• _MATERIAL PROVIDED_:
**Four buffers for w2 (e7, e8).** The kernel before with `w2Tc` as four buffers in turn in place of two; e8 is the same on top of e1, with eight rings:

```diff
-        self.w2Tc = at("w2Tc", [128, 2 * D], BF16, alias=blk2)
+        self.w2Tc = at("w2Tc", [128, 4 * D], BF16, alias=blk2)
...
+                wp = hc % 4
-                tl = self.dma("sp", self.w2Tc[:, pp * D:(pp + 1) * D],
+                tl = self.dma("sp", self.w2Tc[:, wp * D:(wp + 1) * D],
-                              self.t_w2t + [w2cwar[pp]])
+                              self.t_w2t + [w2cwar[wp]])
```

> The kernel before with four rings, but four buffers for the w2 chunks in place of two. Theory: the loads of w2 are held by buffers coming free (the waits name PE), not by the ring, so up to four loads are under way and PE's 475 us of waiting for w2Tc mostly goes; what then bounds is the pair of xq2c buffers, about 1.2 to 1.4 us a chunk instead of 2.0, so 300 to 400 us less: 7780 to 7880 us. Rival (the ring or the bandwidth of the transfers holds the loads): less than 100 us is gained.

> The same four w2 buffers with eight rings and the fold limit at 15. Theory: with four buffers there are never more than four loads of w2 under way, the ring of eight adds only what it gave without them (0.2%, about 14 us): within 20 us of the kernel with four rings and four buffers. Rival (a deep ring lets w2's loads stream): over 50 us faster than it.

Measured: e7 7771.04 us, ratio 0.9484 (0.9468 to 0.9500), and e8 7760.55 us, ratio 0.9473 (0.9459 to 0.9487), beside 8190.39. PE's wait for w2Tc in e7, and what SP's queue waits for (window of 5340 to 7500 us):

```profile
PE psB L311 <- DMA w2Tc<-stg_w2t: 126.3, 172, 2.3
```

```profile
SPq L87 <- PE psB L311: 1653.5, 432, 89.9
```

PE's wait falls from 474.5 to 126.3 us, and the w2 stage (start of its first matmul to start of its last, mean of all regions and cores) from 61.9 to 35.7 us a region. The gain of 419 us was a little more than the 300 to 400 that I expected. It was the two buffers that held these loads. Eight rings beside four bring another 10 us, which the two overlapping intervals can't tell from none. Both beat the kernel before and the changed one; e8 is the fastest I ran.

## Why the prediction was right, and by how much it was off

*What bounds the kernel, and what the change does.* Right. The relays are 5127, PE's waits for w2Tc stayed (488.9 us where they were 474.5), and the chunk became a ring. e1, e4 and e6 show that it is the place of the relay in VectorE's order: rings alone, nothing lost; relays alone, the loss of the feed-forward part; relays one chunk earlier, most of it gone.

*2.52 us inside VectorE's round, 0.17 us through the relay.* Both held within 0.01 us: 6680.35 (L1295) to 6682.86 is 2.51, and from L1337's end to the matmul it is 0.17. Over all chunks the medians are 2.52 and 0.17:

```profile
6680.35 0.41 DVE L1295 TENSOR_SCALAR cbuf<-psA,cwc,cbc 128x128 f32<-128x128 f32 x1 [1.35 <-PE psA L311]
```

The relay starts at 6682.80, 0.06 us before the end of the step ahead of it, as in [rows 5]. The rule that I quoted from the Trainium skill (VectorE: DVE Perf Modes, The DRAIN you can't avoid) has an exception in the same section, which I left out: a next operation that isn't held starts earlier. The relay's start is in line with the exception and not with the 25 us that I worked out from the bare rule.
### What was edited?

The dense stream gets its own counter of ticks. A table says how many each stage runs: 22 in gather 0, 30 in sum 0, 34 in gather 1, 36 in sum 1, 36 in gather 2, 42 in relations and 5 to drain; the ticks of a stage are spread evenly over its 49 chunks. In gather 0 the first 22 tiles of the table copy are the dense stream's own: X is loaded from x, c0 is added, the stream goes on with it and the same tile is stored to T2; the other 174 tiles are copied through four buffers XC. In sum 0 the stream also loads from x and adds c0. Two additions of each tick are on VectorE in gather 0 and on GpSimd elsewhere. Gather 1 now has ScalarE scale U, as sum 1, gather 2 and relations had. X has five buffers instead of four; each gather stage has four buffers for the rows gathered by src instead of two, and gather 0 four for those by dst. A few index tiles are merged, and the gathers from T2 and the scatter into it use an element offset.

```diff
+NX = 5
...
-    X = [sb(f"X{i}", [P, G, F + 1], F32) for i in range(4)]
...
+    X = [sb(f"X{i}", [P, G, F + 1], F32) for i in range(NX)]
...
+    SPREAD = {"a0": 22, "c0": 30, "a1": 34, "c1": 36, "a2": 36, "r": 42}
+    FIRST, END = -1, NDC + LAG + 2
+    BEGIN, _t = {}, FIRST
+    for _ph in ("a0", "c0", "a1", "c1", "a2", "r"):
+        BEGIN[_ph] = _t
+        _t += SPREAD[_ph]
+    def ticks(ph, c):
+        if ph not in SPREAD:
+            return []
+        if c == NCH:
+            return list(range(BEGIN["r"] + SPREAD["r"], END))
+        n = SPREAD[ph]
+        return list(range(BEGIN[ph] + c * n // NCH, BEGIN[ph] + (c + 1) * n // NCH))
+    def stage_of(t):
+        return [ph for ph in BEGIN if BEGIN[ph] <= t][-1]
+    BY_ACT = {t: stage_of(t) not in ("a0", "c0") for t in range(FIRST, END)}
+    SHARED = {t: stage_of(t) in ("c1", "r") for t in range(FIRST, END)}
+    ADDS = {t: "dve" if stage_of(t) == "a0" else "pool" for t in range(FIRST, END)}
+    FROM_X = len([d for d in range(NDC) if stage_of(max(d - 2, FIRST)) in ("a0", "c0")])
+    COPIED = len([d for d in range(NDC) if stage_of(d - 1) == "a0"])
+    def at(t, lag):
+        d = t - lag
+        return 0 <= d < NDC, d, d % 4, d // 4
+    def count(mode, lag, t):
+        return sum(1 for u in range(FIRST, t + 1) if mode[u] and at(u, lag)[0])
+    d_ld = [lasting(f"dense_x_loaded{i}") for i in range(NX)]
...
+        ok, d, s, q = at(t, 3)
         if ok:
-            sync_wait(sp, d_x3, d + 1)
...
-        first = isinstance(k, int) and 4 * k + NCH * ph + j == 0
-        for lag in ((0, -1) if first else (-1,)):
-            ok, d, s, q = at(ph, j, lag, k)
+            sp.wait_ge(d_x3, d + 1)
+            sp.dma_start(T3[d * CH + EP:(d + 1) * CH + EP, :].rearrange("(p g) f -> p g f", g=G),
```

• _WHAT THE TASK ASKS_:
The required output is a copy of each line in the records where the string "BEGIN" occurs.

• _WORKED SOLUTION_:
+    BEGIN, _t = {}, FIRST
+        BEGIN[_ph] = _t
+            return list(range(BEGIN["r"] + SPREAD["r"], END))
+        return list(range(BEGIN[ph] + c * n // NCH, BEGIN[ph] + (c + 1) * n // NCH))
+        return [ph for ph in BEGIN if BEGIN[ph] <= t][-1]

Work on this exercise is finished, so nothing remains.